Dans ce cas, la mort n’est plus une punition, elle est un élément essentiel de l’apprentissage du jeu et est la métaphore de cette initiation nécessaire pour triompher des obstacles. Même si la difficulté est élevée, même si le mur semble décidément trop haut, à force d’entrainement et d’abnégation, d’intelligence et de ruse, il est possible de vaincre. De vaincre avant d’affronter un nouvel obstacle insurmontable. C’est bien là la philosophie d’une série comme Dark Souls, vous réussirez parce que vous aurez perdu, parce que vous aurez, au préalable, jeté rageusement votre manette. Cependant et comme souvent il faut rester nuancé dans ses propos, d’abord parce que tout un pan du jeu vidéo n’invite pas à l’échec, bien au contraire.

On prône la facilité, ce qu’on appelle le casual gaming ; on joue pour s’amuser, pour se détendre et non pas pour passer toute une soirée sur une énigme incompréhensible ou sur un boss bien trop fort.
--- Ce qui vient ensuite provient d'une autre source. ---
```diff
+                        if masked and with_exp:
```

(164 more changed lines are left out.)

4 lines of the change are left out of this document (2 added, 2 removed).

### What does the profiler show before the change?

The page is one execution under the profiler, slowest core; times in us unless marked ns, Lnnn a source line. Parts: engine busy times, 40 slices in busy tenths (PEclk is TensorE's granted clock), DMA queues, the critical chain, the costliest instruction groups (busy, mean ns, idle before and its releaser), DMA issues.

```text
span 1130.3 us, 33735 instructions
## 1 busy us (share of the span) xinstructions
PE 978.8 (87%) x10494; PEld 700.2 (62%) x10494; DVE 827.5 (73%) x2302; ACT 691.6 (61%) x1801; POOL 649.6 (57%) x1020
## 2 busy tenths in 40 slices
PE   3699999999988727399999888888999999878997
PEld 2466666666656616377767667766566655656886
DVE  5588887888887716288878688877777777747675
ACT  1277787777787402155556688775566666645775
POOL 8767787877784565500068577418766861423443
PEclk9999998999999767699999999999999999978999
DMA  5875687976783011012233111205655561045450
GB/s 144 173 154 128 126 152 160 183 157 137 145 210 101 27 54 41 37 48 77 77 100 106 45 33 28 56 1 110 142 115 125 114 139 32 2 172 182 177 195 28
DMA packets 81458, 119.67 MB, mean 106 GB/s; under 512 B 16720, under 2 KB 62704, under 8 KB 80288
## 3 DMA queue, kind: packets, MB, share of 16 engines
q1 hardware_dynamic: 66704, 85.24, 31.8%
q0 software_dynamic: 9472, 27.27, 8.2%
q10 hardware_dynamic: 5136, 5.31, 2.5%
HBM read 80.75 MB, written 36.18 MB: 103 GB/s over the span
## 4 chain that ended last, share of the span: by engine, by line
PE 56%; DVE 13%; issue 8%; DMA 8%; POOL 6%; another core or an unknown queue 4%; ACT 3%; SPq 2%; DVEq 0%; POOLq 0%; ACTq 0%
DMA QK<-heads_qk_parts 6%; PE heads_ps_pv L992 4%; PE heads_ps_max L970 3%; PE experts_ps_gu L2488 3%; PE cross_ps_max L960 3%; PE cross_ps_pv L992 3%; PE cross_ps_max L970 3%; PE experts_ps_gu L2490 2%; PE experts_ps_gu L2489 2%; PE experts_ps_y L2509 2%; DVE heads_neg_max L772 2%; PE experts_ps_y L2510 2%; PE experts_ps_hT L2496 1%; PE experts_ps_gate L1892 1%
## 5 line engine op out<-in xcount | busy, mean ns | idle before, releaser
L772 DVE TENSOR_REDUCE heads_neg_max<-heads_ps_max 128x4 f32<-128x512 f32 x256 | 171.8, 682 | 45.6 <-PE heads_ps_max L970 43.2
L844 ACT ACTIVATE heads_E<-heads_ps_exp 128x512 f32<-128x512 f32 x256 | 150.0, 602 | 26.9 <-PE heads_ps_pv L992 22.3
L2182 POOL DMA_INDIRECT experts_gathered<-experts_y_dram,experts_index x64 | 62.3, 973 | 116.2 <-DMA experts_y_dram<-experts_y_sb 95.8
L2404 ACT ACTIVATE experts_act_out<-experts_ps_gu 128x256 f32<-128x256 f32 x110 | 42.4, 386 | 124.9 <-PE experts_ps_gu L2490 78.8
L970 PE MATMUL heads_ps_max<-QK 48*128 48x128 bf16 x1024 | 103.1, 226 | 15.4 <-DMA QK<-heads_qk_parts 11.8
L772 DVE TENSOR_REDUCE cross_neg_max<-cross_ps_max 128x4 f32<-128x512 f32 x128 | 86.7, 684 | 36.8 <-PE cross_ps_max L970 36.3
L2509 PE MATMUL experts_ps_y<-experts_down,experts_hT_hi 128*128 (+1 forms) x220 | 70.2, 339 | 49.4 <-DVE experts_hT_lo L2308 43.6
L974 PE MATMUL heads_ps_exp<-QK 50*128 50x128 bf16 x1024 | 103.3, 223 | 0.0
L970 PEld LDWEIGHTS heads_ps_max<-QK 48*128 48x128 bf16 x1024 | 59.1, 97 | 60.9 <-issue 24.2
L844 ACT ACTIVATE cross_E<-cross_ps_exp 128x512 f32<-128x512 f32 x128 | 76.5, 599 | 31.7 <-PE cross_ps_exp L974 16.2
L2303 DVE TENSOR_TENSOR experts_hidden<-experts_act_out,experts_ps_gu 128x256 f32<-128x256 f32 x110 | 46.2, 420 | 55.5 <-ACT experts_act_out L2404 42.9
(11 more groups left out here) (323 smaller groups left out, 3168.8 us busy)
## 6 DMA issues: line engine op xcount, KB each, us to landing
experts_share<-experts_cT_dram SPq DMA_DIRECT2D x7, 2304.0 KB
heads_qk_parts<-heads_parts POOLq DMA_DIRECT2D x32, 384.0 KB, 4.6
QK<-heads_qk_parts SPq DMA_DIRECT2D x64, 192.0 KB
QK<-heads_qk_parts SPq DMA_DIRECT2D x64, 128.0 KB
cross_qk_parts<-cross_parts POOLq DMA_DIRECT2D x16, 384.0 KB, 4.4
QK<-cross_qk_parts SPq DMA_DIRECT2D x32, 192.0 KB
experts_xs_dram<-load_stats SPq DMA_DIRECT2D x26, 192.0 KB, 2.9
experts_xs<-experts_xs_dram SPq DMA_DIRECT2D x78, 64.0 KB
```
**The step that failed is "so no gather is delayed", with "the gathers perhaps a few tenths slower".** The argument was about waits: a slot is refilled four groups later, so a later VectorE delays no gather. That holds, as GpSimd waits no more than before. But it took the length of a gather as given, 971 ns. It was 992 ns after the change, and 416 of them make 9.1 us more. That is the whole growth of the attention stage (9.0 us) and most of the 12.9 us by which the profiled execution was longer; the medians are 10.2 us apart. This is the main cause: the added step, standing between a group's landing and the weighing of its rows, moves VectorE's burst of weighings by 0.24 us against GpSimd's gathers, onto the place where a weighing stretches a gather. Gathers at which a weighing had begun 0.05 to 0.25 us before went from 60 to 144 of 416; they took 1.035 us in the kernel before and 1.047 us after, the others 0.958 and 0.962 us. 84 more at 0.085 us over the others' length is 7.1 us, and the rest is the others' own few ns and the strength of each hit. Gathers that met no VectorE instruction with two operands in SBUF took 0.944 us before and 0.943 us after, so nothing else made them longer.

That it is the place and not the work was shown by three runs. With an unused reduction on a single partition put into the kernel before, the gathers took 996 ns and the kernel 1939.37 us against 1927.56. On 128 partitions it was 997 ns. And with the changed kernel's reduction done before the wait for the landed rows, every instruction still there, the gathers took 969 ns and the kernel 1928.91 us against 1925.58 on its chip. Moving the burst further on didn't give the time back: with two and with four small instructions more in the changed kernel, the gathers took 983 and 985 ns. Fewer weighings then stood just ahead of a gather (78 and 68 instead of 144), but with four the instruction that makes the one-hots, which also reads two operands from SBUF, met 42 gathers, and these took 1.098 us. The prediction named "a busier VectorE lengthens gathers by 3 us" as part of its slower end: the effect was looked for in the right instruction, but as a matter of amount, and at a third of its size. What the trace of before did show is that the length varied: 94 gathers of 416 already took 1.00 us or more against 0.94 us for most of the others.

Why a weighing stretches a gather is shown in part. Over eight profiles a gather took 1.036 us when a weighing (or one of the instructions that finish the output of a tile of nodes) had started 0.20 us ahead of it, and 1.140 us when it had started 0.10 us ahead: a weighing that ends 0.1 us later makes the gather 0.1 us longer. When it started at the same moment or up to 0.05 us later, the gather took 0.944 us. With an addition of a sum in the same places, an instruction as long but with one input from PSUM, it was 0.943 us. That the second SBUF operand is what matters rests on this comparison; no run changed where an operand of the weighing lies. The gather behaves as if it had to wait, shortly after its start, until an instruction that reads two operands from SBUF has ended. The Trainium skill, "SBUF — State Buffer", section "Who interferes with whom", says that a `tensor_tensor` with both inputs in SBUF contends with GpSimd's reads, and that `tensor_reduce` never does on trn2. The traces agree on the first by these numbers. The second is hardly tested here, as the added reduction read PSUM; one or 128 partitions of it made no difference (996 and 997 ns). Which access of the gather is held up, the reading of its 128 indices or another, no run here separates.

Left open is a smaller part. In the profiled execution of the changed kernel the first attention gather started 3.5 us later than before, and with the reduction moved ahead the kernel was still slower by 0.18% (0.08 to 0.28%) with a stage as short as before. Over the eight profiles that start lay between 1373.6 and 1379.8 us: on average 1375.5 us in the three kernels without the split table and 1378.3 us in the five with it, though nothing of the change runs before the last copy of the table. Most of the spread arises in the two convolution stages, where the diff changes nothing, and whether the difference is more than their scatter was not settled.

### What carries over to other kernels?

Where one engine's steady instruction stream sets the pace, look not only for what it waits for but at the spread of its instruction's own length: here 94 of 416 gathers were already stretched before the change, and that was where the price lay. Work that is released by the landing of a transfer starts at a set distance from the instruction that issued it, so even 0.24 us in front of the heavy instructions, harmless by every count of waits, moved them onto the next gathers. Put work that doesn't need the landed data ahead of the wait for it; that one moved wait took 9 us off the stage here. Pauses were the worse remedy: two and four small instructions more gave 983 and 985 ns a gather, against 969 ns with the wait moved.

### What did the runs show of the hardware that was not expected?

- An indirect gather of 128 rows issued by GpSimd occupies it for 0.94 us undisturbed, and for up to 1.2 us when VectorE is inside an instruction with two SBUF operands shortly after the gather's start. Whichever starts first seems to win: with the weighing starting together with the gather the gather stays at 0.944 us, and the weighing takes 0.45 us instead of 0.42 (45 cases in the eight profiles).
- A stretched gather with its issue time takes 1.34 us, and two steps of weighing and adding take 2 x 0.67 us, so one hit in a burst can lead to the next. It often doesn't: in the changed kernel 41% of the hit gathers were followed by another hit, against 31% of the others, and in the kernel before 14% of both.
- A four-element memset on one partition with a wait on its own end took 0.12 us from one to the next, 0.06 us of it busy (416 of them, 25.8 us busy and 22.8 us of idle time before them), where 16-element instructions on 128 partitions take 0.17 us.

Pour retrouver cette douce sensation d’échec, le joueur doit accomplir une démarche personnelle en choisissant certains types de jeu ou en sélectionnant une difficulté plus élevée. En outre, des jeux dits narratifs comme les productions Telltale insistent plus sur l’intensité d’un scénario, sur la complexité des personnages que sur les obstacles que vous rencontrerez. Enfin, nous avons déjà parlé de cette scission entre virtualité et réalité et échouer mille fois dans un jeu vidéo ne sera jamais comparable aux milles échecs que vous subirez dans votre vie. Le jeu, parce qu’il est un jeu, se détache du réel et reste fidèle à sa qualité de fiction, il est empreint d’imaginaire. Quand on joue, on intègre un cercle magique qu’il est difficile de prolonger au-delà d’un temps et d’un espace ludique.

Finalement, il ne s’agit pas de se demander si le jeu vidéo imprègne notre vie, il le fait autant que la littérature ou le cinéma, mais de voir comment il nous touche et de quelles manières il peut nous influencer. Certaines œuvres vidéoludiques doivent nous interroger intimement dans notre rapport à nous-même, face aux questionnements de la société et au futur que l’on façonne. Comme le mythe avec lequel il tisse de nombreux liens, le jeu est porteur d’une vérité intrinsèque ; une vérité que l’on cherche et que l’on a besoin d’entendre. Une vérité puissante et bien réelle. Nous sommes et serons des hommes qui jouent. Des homo ludens.